“At my age, one must ration one’s excitement." |
I'm no Anglophile, so Downton Abbey the series wasn't something I felt an immediate need to view. I believe it was well after the second season had premiered in the U.S. that I, on a rainy day, decided I needed something suitable to watch while cozying up with some tea and knitting, and binged the first season on Netflix.
It was easy to get sucked in. It certainly looked like a stodgy PBS Masterpiece Theater series, but it was a pure soap opera at its heart, complete with tropes like treachery, sibling rivalry, and illicit sex. By the third episode, when Lady Mary's (Michelle Dockery) super vagina killed a Turkish diplomat, I knew I'd follow this show wherever it went.
And it went to some pretty stupid places! Miraculous paralysis recovery! Imposter cousins! Pointless murder trials! The introduction of Lady "Scrappy Doo" Rose (Lily James)! Downton Abbey may have presented as posh, but it was actually the best kind of trash, at its heart merely a fantasy predicated on the fairy tale notion that the English aristocracy were benevolent and loving, and their devoted servants wanted nothing more than to please them. Forever.
And it may very well go on forever, if the hints laid out by Downton Abbey the movie are any indication. I'm sure existing fans will have no problem with that, but I find it hard to believe anyone who hasn't seen the show will have any burning desire to see this movie. Which isn't to say it's inaccessible--the royal visit plotline is simple enough--but I can't imagine a newcomer giving a flying fig about the developing romances of characters who only get about 15 minutes of screentime.
And that's a general problem when you spin off a movie from a TV show. Somehow you've got to convey years of character development into two hours for those who are just coming aboard. This shorthand can thus reduce a character to their most identifiable trait--which is often their most annoying. (Looking at you, sour Mary.)
Taking place mere years after the series finale, the story finds things at Downton pretty much where we left them, though some characters have inexplicably returned after making a big show of leaving. (Daisy (Sophie McShera) is back in the kitchen, and Tom Branson (Allen Leech) has apparently given up on that new start in America.) A letter informs the Earl of Grantham (Hugh Bonneville) the King and Queen will be touring Yorkshire, and they plan to stay overnight at Downton. I guess that's how the royals make a reservation.
(I had no idea who the King of England was in 1927, and it's never explicitly stated in the film--and why should it?
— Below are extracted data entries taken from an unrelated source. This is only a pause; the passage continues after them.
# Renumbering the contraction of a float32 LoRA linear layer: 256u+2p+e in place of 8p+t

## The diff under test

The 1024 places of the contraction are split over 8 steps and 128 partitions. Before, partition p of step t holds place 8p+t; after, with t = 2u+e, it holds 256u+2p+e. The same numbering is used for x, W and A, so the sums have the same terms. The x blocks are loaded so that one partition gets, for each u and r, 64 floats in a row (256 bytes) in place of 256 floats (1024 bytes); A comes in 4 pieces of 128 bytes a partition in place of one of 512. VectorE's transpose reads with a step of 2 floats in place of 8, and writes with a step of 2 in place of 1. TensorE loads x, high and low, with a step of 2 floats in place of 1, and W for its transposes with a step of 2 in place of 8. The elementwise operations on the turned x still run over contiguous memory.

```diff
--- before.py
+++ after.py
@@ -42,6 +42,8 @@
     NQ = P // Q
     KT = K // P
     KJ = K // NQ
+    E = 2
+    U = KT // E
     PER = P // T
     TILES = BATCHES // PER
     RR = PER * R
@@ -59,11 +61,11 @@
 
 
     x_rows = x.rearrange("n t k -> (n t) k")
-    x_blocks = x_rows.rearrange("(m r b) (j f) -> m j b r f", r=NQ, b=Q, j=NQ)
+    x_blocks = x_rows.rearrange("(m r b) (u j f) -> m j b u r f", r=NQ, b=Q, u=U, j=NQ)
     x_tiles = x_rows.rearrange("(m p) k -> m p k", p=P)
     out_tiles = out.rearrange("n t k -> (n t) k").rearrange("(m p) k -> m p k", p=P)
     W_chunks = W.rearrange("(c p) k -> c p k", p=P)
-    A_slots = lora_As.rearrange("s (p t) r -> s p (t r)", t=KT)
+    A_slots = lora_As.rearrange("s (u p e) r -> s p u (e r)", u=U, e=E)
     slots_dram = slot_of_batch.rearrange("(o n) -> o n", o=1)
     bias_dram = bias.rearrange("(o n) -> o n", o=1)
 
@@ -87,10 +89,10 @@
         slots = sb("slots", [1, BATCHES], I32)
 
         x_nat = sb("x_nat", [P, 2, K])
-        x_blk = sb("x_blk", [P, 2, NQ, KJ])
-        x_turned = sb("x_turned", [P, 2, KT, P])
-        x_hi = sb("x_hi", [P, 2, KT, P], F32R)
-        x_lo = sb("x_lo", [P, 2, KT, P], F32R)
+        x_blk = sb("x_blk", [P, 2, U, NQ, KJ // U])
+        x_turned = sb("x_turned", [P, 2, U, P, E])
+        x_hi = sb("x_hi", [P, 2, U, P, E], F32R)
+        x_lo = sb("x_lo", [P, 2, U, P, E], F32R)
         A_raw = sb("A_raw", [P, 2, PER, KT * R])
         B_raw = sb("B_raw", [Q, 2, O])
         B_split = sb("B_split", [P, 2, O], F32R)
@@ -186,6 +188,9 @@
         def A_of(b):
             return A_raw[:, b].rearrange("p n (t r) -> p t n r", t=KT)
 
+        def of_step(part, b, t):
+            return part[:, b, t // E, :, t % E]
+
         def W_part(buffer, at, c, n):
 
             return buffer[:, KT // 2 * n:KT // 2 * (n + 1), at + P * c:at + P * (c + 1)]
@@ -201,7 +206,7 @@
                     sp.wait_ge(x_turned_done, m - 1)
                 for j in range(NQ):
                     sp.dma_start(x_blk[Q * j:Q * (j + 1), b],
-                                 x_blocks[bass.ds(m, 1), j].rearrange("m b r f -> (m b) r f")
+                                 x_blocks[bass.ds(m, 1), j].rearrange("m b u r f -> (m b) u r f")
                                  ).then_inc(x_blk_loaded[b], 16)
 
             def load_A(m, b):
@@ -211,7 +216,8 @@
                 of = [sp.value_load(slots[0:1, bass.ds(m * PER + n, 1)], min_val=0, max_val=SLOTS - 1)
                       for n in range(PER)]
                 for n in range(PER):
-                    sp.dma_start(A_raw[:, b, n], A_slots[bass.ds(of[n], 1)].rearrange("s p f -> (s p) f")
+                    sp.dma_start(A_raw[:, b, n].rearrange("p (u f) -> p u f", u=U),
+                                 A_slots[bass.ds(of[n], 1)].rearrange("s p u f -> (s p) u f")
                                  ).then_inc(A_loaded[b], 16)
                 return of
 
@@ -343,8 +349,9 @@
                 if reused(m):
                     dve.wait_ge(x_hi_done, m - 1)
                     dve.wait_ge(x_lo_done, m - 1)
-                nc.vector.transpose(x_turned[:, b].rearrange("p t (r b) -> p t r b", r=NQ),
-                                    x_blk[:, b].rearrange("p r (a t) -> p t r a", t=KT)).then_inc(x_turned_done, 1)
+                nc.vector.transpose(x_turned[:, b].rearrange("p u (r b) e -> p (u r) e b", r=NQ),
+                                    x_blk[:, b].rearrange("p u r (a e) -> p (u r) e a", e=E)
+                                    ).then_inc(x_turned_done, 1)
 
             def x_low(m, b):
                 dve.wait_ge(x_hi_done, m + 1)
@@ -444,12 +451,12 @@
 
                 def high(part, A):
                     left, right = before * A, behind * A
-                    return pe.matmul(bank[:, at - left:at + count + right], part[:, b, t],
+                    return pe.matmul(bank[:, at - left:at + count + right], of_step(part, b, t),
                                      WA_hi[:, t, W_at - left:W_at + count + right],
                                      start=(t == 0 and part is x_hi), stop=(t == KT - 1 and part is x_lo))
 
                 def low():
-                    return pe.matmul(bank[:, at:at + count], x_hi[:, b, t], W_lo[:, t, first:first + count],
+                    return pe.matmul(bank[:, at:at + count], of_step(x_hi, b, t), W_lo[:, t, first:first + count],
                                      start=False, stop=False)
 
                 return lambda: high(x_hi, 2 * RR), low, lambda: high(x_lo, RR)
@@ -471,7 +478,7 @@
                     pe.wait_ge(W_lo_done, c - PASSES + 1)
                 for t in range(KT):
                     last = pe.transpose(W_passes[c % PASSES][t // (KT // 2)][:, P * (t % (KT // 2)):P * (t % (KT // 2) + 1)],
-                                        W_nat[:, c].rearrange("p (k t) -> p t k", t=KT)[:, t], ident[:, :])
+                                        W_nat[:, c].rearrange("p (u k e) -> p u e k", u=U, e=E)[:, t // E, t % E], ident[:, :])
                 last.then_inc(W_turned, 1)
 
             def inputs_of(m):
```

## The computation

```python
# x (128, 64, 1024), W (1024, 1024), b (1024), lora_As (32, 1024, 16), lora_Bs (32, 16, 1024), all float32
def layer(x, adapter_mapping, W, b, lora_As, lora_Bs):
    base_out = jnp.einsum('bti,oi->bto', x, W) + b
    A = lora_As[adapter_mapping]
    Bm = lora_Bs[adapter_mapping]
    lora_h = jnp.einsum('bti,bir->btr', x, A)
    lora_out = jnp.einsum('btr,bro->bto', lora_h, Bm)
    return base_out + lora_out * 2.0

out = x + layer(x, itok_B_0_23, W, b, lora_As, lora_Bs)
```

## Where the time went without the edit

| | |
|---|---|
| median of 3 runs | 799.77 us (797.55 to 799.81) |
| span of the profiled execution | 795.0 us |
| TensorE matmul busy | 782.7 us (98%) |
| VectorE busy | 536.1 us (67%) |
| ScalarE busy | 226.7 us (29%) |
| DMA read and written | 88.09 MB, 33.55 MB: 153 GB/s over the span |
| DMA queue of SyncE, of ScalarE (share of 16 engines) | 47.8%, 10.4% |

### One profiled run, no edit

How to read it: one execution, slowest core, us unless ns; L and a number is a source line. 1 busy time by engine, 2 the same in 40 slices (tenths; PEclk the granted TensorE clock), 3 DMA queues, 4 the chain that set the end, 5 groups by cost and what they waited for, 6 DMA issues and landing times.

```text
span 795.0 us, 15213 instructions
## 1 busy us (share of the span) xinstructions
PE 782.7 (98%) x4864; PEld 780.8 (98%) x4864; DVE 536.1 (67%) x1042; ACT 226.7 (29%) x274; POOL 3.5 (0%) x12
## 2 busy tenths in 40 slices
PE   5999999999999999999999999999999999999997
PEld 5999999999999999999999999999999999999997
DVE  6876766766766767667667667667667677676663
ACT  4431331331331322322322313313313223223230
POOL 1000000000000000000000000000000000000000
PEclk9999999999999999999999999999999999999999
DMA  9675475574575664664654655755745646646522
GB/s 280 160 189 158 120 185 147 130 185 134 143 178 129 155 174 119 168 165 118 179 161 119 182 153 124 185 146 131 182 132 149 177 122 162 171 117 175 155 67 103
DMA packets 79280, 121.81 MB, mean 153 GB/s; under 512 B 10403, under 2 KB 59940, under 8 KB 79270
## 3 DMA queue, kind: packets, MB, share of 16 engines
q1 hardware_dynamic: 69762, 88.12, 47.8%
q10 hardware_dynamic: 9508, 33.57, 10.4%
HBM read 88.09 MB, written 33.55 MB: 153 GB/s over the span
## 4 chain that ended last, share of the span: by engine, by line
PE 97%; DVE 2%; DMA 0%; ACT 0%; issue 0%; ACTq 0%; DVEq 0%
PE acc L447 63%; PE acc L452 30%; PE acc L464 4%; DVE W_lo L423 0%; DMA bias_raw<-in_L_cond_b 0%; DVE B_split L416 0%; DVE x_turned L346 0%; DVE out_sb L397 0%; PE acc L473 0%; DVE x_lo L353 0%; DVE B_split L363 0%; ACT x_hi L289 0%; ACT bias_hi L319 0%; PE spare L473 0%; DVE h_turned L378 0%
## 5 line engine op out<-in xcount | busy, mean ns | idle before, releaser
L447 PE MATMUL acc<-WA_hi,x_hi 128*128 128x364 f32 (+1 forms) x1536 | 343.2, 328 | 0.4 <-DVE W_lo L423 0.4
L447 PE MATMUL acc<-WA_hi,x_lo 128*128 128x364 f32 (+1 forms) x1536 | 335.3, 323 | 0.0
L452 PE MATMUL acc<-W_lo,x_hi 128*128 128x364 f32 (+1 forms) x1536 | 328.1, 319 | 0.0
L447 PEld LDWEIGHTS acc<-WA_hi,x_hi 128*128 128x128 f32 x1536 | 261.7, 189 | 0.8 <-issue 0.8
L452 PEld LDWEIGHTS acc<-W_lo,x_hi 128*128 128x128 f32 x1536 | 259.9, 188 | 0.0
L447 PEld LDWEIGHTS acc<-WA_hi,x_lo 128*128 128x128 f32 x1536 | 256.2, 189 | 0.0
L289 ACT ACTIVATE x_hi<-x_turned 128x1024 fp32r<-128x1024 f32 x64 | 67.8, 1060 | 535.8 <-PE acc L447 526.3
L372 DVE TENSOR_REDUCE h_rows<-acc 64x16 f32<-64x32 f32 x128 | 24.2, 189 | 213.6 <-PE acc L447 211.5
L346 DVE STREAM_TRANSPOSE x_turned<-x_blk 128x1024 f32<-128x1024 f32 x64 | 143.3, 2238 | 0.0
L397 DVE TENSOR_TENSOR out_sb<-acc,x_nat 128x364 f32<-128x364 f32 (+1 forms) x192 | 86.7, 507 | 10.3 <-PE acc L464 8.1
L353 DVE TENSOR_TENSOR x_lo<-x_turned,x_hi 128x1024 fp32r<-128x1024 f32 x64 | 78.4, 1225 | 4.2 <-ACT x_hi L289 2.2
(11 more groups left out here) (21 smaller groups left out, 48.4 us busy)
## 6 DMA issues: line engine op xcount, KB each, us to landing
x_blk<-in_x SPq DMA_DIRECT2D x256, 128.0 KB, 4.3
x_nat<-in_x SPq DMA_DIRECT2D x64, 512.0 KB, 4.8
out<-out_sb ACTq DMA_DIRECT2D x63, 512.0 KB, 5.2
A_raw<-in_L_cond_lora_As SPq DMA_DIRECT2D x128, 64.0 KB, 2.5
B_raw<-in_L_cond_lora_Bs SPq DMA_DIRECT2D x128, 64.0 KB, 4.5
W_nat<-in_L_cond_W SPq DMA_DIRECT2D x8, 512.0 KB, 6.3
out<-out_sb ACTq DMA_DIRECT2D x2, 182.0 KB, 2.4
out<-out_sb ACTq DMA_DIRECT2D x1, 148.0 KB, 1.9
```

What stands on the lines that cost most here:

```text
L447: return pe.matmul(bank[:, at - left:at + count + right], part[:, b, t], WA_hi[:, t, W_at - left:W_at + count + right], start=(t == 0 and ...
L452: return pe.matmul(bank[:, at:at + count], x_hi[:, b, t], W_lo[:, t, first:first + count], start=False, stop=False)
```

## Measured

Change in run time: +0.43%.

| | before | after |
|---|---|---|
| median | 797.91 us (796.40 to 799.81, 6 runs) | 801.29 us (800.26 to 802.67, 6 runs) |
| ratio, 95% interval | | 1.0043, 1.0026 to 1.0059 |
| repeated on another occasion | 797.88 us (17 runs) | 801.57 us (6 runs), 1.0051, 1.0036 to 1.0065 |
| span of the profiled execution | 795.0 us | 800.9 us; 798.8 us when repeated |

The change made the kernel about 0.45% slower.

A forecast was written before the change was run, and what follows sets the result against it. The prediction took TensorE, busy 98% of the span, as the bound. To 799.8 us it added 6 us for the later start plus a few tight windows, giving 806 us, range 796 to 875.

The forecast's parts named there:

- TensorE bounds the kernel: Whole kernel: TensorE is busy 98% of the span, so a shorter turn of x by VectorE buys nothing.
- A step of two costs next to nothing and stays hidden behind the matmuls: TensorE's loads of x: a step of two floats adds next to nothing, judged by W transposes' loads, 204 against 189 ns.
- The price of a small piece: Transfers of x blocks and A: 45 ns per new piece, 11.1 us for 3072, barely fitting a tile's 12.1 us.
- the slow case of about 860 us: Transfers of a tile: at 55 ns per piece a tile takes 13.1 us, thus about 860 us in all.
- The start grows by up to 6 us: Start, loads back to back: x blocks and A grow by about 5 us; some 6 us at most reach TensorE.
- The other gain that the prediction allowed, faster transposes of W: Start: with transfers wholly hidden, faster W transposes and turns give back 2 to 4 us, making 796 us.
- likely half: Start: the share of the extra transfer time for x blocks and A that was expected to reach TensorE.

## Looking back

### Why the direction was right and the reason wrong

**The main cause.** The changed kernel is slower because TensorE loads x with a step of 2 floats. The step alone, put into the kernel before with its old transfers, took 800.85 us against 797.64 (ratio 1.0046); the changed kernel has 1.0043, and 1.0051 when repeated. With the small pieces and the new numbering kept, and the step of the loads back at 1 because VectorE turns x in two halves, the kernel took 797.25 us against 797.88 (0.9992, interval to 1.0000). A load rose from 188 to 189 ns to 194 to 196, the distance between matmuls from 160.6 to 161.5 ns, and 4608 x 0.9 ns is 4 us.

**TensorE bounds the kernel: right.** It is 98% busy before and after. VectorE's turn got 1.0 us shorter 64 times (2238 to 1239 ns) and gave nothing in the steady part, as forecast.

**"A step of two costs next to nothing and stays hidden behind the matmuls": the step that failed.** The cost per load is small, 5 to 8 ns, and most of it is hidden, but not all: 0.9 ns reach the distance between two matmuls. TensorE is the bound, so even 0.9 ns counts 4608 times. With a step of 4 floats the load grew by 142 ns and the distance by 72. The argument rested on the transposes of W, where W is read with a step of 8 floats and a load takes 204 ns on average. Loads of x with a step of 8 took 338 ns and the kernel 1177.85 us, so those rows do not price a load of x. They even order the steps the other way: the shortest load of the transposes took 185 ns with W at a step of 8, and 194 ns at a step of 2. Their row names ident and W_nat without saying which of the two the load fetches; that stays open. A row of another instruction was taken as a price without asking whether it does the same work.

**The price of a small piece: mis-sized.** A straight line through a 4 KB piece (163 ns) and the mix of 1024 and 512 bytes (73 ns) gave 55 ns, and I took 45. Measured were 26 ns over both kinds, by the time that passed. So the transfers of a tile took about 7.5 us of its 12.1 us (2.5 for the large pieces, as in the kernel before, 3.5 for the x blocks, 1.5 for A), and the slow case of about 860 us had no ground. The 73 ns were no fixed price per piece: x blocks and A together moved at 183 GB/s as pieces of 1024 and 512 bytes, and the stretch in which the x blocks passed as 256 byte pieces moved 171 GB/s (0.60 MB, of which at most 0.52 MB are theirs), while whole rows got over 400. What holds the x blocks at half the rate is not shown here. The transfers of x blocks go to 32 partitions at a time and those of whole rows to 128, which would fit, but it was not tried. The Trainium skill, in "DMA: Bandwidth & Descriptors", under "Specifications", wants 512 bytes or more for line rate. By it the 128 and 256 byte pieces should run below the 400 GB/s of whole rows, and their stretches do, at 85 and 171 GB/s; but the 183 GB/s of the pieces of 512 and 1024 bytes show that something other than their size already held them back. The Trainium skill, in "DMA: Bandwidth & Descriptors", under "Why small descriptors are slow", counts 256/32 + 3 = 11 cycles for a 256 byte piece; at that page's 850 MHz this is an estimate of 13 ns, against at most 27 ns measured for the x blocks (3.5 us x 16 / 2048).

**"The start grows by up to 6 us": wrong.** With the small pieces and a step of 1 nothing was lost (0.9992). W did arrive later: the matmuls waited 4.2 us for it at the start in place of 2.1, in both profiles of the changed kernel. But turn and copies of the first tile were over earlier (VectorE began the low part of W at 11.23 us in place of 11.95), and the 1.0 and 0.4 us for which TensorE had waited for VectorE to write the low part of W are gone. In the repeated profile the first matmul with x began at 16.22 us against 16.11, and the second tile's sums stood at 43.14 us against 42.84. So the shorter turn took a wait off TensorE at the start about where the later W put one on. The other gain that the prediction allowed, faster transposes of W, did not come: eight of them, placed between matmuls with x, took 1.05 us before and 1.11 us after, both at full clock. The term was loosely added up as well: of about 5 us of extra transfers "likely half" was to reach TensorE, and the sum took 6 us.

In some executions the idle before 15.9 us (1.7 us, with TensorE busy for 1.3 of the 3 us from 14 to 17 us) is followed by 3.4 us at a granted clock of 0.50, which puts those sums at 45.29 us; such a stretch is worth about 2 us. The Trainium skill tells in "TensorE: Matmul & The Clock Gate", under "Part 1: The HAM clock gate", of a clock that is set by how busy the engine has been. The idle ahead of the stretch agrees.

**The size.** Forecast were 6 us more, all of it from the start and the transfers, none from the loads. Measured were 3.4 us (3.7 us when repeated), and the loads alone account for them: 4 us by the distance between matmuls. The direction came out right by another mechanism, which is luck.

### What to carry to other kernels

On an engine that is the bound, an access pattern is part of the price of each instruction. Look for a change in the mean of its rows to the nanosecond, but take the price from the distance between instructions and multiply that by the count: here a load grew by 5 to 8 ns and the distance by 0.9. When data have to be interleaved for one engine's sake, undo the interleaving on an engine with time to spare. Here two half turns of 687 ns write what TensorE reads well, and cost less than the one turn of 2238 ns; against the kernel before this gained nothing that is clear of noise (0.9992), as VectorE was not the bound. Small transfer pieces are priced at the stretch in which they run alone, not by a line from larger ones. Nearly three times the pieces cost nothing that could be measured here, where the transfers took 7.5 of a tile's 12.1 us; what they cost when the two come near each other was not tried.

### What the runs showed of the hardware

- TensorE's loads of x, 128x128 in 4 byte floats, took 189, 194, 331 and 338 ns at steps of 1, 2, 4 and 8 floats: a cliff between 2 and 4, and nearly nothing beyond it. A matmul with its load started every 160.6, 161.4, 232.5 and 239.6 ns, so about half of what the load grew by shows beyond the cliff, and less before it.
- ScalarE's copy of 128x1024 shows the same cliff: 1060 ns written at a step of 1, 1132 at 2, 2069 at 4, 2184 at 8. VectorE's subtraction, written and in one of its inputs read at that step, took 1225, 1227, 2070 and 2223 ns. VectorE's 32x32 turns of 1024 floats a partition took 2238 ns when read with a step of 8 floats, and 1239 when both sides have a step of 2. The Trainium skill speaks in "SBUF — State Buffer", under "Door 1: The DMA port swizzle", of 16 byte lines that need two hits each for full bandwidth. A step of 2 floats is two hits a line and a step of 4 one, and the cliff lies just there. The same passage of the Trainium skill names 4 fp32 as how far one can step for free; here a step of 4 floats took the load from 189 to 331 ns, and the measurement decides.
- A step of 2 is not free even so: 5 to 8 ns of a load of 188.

I am sure the majority of Downton fans know this stuff. Still, I had to look it up. It was King George V and Queen Mary, grandparents of the current Queen Elizabeth.)
This news of course sends both upstairs and downstairs into a tizzy. Will the staff actually be able to serve the King and Queen? Or will they be cook-blocked by the royal entourage? Will Irish Tom be able to control himself in front of the royals? Will Edith's (Laura Carmichael) dress arrive in time for the ball? This is the kind of drama all Downtown Abbey fans have come to expect.
Also expected and delivered: lots of period costume porn; plenty of fancy food porn; and of course the ever present interior design porn that is Downton Abbey itself. The transfer from television to the cinema has its advantages. There are some nice aerial shots, and the big screen can better convey the sheer size and grandeur of Downton Abbey. And yet, the movie still feels like a television episode, albeit perhaps more like one of the series's standalone "Christmas specials." Scenes rarely last more than a few minutes, with a constant need to pop between the many character's and personal dramas.
This means that, as always, there's never enough time spent with Maggie Smith's Dowager Countess, the comedic heart of the series, and really the only thing that has remained consistently entertaining throughout its whole run. She and Isobel Crawley (Penelope Whilton) continue to toss the kinds of pointed barbs that can only be shared by people who actually love and respect each other. (Comparisons to both Machiavelli and Caligula are made of each other, over after dinner port in the drawing room. Downton Abbey in a nutshell.) If turning the show into a movie garners Smith an Oscar for the same role she won an Emmy for--twice!--then it will have been worth it.